The flooding was often unpredictable and dangerous, so the first rulers would spend great effort on building reservoirs and dykes to contain the flooding.
A large country like China will cross many lines of latitude giving it a variety of climates. The south will have monsoon seasons and the north will have cold snowy winters.
Dynasties
Shang Dynasty (2nd one) 1750BC-1045BC
A society made up mostly of peasant farmers but ruled over by the landowning aristocracy and led by a warrior king.
Shang kings were mostly concerned with war and trying to protect their precious farmlands.
They believed in many gods, and occasionally human sacrifice. Early Chinese culture also believed that their dead ancestors acting as spirits could bring good fortune or bad.
Zhou Dynasty 1045BC-256BC
The end of the Shang dynasty was brought about by the first of the Zhou dynasty. He rebelled against the emperor claiming the Mandate of Heaven.
Dynasty Cycle: Dynasty is young and energetic power is established with new laws and infrastructure to help the people.
2. Dynasty begins a slow decline with creeping corruption maintenance of infrastructure.
3. Invasion or revolt creates a new mandate of heaven.
The Zhou followed this pattern too, but this dynasty must have had many capable rulers to hang on to power for so long.
During their long rule they will increase trade.
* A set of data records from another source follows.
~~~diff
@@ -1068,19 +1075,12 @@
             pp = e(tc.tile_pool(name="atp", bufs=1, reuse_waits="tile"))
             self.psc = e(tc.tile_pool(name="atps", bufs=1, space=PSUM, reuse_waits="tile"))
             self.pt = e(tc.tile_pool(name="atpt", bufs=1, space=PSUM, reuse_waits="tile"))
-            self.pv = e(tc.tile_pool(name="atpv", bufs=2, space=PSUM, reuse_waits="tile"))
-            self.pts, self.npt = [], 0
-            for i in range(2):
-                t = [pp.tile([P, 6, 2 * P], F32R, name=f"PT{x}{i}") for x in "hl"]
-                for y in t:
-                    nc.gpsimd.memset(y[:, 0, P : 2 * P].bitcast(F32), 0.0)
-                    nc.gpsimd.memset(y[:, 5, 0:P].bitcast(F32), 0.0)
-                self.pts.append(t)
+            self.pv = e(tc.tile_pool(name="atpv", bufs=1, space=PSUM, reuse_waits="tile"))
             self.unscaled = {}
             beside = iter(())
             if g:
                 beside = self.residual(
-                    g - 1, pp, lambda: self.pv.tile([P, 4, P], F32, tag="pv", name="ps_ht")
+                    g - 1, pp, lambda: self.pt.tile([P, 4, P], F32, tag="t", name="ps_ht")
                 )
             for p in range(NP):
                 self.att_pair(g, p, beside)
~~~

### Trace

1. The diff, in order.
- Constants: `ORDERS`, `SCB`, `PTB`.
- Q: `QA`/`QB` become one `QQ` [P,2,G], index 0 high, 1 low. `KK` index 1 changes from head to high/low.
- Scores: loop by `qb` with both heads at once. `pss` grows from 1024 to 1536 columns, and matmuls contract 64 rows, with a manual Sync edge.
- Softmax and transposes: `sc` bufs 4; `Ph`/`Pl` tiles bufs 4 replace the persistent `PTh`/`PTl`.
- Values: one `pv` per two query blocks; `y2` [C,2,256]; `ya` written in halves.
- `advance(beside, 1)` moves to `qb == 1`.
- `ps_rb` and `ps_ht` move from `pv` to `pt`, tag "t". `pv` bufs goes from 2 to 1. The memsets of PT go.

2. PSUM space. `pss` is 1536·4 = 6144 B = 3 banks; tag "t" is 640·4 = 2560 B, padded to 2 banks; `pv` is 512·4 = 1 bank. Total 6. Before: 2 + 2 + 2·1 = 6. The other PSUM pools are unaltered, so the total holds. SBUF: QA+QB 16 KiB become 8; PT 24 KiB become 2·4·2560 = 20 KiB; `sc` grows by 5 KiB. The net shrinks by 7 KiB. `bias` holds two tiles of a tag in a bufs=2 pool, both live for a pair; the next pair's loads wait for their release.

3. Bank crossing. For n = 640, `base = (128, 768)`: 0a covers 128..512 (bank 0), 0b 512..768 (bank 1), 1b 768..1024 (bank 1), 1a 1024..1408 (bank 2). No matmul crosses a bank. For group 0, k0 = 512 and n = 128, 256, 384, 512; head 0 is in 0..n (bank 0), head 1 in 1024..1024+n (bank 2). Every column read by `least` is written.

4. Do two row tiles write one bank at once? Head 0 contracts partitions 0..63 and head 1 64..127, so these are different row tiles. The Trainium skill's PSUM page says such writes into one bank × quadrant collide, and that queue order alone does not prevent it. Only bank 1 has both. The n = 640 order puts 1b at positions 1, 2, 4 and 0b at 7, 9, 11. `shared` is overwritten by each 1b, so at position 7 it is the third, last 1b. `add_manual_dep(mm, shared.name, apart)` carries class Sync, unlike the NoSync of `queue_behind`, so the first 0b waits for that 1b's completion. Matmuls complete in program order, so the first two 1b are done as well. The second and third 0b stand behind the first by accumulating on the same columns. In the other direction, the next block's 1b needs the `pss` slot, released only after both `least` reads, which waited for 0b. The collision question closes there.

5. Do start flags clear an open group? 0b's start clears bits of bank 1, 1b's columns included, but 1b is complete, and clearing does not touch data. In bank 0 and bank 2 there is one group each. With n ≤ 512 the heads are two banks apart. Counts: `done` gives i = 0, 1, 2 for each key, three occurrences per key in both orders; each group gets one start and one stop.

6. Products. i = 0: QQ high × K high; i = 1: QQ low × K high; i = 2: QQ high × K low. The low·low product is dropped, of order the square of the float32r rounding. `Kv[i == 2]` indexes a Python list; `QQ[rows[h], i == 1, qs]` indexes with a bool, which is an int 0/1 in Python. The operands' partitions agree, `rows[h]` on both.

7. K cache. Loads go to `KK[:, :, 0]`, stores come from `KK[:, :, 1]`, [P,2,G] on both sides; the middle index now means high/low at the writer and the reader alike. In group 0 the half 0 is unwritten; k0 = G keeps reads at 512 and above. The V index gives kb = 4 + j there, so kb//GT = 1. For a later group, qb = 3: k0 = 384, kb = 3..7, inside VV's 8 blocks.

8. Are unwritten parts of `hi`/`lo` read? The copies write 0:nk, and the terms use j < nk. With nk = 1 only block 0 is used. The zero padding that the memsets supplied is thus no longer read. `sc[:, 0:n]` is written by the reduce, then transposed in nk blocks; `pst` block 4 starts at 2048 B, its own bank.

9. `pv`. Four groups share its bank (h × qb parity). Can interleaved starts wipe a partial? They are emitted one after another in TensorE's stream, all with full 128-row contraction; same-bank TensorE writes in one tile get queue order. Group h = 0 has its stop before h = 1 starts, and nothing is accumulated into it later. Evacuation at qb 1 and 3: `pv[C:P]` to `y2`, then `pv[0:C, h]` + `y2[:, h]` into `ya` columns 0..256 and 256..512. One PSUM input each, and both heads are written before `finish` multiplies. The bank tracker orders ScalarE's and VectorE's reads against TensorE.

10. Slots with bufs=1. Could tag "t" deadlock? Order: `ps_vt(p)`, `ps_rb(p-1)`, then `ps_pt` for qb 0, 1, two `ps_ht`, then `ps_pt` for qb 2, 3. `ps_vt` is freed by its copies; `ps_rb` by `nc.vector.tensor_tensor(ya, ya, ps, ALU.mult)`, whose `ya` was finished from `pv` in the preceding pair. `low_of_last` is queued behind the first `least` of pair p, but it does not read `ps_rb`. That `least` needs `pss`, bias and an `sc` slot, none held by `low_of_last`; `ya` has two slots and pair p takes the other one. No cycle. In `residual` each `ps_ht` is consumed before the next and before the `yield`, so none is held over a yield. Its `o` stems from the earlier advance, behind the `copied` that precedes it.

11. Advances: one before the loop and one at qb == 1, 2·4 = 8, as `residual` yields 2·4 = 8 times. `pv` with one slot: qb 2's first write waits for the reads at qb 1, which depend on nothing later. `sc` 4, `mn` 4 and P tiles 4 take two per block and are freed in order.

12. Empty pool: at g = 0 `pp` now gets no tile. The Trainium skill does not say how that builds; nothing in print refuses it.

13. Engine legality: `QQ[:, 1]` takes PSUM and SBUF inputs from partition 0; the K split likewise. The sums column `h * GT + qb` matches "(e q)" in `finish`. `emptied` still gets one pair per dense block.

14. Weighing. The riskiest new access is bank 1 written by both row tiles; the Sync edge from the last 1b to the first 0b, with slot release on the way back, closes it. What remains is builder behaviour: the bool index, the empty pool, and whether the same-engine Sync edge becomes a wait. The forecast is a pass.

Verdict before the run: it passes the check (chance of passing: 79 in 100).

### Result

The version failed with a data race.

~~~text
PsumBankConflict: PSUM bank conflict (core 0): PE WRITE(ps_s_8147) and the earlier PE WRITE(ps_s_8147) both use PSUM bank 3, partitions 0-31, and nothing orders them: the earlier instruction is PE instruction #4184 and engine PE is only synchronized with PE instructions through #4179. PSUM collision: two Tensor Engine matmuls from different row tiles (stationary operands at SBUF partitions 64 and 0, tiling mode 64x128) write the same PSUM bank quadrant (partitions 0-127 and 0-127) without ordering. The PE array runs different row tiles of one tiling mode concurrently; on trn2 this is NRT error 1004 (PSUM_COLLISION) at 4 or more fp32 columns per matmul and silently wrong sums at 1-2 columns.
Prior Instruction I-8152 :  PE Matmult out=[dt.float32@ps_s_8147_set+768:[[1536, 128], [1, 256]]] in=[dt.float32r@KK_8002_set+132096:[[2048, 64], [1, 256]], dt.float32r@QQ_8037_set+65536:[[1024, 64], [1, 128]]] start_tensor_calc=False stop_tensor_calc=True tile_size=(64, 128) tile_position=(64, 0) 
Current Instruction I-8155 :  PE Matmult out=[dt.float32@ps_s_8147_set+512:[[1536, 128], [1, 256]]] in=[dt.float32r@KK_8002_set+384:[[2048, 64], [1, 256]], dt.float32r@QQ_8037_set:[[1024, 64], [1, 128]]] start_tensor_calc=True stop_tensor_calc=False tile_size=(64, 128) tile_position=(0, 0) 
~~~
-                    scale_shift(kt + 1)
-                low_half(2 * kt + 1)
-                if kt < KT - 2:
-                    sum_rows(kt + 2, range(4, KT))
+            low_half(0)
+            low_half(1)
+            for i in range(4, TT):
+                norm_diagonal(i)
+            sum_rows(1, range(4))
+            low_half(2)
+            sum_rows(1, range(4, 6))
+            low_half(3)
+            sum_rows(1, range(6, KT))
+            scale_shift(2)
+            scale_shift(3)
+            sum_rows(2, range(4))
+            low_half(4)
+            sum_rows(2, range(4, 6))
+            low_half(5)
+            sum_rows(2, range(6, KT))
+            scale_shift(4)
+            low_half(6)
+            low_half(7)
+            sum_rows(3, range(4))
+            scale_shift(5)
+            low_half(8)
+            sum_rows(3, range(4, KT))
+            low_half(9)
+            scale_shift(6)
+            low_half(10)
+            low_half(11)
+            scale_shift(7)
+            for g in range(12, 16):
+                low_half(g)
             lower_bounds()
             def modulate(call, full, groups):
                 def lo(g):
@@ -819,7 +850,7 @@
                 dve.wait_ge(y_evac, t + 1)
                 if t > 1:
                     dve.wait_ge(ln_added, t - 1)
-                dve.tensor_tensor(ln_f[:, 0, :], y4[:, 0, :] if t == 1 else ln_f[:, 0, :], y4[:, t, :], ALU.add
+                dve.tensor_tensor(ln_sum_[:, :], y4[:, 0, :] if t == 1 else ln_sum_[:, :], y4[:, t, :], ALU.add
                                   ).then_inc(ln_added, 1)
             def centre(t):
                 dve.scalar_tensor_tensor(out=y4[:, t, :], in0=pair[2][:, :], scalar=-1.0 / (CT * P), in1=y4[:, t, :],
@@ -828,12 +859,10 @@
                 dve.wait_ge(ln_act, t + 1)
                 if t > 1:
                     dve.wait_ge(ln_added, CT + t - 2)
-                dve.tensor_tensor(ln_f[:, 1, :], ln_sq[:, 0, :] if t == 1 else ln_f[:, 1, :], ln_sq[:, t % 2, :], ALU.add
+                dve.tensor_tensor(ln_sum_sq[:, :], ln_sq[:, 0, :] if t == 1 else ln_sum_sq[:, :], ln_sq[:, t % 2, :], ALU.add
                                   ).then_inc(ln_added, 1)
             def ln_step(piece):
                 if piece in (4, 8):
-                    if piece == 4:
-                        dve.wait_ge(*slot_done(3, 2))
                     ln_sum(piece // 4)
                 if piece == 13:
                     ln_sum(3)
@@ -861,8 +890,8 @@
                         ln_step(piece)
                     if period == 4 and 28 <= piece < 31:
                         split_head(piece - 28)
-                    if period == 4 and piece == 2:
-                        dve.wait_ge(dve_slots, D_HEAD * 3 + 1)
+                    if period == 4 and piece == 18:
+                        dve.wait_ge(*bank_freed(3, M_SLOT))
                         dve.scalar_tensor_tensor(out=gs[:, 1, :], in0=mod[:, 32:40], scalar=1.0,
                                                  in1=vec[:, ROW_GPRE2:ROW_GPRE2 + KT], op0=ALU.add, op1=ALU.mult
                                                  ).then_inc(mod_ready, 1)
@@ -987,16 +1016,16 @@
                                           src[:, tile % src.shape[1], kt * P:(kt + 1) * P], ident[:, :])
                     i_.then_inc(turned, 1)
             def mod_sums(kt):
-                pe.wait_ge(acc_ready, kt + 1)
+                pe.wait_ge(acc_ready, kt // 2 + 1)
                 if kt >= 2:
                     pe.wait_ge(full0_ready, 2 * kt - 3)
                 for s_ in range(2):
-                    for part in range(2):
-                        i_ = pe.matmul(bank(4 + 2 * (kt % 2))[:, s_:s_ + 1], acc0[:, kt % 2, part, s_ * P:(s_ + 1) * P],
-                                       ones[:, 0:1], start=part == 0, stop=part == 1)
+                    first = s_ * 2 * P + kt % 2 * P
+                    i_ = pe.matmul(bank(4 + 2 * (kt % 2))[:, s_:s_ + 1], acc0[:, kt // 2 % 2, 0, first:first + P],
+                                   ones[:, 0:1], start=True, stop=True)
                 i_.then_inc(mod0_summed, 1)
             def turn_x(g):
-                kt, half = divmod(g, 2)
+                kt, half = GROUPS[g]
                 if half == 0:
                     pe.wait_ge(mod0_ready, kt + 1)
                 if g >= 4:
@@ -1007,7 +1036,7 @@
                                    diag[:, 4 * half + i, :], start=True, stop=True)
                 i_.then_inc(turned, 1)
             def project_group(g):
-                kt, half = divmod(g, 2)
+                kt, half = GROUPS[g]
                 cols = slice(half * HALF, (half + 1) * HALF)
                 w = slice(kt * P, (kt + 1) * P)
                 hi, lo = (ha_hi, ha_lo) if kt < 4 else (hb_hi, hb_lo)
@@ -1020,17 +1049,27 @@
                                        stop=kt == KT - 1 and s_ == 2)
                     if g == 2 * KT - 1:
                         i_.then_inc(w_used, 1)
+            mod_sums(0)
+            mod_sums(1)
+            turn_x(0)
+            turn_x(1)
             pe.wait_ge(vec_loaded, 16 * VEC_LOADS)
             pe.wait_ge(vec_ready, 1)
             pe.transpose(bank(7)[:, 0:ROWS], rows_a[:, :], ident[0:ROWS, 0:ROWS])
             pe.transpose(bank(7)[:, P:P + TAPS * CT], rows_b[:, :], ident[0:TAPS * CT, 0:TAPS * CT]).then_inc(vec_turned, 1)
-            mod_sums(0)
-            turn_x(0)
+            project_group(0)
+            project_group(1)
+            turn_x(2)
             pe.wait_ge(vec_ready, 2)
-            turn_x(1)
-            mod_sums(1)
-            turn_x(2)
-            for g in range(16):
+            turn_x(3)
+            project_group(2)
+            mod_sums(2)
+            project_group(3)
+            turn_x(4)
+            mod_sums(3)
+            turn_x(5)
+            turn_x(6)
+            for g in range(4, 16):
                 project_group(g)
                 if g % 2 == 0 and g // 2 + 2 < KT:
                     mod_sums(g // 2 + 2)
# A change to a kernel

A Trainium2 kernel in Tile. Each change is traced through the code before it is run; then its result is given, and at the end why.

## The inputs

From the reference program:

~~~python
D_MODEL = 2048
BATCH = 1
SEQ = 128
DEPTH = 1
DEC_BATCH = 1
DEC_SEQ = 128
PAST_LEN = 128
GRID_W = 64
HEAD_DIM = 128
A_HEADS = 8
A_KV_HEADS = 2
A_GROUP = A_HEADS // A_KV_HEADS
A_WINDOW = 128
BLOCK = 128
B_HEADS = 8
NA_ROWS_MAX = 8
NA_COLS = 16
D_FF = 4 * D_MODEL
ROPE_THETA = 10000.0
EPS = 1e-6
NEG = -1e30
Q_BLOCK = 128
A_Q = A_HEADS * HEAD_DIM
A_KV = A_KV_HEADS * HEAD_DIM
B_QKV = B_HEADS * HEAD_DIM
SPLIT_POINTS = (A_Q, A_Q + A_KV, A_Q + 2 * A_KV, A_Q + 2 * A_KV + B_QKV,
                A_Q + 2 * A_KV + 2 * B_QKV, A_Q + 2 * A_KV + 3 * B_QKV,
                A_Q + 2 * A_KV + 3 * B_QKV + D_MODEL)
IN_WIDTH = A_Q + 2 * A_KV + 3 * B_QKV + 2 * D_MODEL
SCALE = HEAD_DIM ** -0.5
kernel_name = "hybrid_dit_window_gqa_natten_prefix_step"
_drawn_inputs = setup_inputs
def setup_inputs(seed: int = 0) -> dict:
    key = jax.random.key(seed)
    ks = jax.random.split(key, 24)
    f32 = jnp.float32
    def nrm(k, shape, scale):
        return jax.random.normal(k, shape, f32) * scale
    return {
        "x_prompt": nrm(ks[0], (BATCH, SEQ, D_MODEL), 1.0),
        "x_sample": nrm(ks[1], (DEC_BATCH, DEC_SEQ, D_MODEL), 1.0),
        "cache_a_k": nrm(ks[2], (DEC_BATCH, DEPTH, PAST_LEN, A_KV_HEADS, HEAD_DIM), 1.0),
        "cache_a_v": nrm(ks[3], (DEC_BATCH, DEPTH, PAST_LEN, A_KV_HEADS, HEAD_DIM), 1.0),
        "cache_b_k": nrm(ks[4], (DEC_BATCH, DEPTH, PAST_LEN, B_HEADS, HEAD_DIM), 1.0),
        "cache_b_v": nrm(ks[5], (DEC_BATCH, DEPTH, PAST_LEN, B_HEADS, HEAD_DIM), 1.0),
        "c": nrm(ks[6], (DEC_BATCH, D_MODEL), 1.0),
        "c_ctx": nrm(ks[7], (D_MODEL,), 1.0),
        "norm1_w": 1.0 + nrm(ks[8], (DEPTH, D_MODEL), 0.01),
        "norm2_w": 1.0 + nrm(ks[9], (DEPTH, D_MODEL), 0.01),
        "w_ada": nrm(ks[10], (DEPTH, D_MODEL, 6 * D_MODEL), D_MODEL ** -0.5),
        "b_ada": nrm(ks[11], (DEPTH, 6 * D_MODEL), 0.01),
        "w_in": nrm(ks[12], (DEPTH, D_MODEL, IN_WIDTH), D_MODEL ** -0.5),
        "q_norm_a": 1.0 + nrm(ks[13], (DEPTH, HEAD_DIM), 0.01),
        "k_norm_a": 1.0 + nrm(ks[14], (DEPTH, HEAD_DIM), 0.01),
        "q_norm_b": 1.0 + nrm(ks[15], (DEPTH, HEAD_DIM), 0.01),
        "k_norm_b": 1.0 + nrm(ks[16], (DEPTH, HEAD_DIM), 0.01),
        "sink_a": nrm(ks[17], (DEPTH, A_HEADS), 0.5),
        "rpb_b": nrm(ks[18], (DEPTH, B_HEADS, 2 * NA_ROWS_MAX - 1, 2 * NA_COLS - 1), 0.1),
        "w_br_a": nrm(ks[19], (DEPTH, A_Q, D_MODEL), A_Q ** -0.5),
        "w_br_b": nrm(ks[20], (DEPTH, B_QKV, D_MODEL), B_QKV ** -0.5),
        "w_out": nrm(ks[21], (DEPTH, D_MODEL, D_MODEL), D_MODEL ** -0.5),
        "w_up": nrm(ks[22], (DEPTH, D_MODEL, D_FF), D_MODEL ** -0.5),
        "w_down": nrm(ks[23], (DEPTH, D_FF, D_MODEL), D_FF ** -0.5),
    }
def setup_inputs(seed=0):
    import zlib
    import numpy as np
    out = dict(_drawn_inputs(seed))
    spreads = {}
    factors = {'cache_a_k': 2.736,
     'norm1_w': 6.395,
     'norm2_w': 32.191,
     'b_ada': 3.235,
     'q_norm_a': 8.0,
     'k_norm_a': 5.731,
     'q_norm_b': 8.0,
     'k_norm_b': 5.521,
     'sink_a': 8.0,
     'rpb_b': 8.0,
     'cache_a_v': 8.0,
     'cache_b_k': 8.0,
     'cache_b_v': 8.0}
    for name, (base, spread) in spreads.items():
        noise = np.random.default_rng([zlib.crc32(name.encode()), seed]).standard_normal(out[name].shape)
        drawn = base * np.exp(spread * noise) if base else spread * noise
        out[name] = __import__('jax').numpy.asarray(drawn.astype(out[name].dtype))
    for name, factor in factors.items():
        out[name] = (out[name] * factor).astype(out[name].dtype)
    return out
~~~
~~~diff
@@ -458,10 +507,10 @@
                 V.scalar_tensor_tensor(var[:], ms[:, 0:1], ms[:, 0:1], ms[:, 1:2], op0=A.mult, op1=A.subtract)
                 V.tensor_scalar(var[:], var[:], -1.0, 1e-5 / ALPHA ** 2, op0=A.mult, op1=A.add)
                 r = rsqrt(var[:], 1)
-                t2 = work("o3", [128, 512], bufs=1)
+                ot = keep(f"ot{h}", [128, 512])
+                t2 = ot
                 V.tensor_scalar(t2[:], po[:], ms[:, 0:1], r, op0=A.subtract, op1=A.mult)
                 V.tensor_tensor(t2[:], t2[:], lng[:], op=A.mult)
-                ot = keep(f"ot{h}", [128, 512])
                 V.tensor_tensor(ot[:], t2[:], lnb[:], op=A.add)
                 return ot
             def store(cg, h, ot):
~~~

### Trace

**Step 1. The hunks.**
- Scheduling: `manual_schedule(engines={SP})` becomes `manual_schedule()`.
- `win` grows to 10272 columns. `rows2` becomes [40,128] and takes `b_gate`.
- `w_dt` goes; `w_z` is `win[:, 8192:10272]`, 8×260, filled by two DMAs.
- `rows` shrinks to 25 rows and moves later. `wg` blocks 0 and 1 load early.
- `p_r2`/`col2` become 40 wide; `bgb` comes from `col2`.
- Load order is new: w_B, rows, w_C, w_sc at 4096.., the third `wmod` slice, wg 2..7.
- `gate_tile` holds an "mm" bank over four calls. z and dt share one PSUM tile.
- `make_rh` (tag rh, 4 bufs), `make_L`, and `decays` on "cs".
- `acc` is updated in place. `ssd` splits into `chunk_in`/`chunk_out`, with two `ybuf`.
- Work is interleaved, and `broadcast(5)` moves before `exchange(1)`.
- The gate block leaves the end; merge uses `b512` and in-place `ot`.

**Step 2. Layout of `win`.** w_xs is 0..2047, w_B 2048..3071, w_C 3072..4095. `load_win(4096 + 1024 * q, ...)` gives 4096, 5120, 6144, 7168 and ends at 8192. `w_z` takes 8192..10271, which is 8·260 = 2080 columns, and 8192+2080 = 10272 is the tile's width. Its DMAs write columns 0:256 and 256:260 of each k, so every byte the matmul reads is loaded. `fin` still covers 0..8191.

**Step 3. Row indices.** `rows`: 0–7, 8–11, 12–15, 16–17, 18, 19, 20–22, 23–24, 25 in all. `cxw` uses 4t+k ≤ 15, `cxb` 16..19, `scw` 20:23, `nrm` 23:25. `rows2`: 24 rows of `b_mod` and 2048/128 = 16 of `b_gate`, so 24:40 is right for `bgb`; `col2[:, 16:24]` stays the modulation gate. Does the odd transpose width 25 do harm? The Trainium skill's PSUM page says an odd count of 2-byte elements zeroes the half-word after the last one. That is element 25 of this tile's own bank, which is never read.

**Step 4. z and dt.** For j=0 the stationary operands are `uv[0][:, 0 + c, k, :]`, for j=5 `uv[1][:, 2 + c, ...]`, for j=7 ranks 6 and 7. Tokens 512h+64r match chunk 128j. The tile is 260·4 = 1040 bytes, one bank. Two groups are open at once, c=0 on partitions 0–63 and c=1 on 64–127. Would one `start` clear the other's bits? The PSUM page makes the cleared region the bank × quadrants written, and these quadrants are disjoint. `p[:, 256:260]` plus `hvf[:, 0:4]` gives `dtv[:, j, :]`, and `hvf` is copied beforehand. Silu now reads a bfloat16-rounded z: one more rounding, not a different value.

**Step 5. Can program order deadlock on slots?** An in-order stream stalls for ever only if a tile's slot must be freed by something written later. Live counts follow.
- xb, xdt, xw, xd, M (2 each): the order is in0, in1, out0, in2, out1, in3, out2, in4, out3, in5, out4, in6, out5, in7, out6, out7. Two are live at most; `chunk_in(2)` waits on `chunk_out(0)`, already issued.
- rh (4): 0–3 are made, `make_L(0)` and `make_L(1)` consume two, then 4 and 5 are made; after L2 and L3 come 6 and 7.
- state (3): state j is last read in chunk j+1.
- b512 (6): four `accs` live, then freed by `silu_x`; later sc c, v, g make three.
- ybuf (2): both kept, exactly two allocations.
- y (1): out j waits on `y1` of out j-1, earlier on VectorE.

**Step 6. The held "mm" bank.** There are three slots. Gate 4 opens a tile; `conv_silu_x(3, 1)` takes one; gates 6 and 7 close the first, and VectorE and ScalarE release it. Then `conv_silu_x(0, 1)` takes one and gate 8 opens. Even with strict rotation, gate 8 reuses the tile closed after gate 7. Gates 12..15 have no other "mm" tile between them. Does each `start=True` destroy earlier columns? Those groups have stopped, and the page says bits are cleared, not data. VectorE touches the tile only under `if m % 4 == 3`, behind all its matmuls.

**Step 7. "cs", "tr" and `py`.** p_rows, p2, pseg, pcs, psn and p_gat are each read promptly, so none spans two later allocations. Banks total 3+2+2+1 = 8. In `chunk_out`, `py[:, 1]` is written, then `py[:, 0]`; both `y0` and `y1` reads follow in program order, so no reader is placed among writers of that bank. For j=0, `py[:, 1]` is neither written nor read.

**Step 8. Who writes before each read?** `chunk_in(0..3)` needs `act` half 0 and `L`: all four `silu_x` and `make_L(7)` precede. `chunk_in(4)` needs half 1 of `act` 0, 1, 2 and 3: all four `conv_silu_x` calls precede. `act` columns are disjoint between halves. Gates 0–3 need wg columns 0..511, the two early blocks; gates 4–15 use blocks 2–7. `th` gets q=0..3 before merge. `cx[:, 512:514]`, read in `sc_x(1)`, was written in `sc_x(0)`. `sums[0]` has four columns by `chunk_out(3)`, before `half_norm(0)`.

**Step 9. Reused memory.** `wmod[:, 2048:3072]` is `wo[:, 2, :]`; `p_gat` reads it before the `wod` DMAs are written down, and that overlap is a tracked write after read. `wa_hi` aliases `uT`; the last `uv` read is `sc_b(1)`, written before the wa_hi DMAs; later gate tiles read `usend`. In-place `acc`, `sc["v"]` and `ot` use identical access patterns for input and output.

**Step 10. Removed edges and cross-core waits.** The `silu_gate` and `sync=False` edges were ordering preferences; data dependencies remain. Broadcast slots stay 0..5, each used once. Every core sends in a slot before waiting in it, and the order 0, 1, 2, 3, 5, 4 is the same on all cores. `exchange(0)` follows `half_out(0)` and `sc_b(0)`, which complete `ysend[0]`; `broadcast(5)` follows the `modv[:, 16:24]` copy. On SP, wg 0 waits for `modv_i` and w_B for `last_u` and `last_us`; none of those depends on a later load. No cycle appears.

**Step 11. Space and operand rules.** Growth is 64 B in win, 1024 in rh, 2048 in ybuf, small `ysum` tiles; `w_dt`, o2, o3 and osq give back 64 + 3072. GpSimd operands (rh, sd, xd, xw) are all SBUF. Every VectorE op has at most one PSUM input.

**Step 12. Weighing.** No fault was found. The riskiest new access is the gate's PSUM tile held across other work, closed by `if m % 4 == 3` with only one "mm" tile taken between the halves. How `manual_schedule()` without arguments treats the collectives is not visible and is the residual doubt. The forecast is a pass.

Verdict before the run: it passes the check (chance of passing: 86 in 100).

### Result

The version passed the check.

More land was brought under the plow with large irrigation project, and the plows were made out of iron.
China's character writing system began during this period. Symbols called ideographs represented object or ideas, putting system together represented sentences.
Chinese Philosophy
551BC-Confucius was a political science teacher that wanted greater morality and justice in society.
In the Analects he states that people should have two main concerns duty and humanity.
-Humanity: treat all people with respect and consideration.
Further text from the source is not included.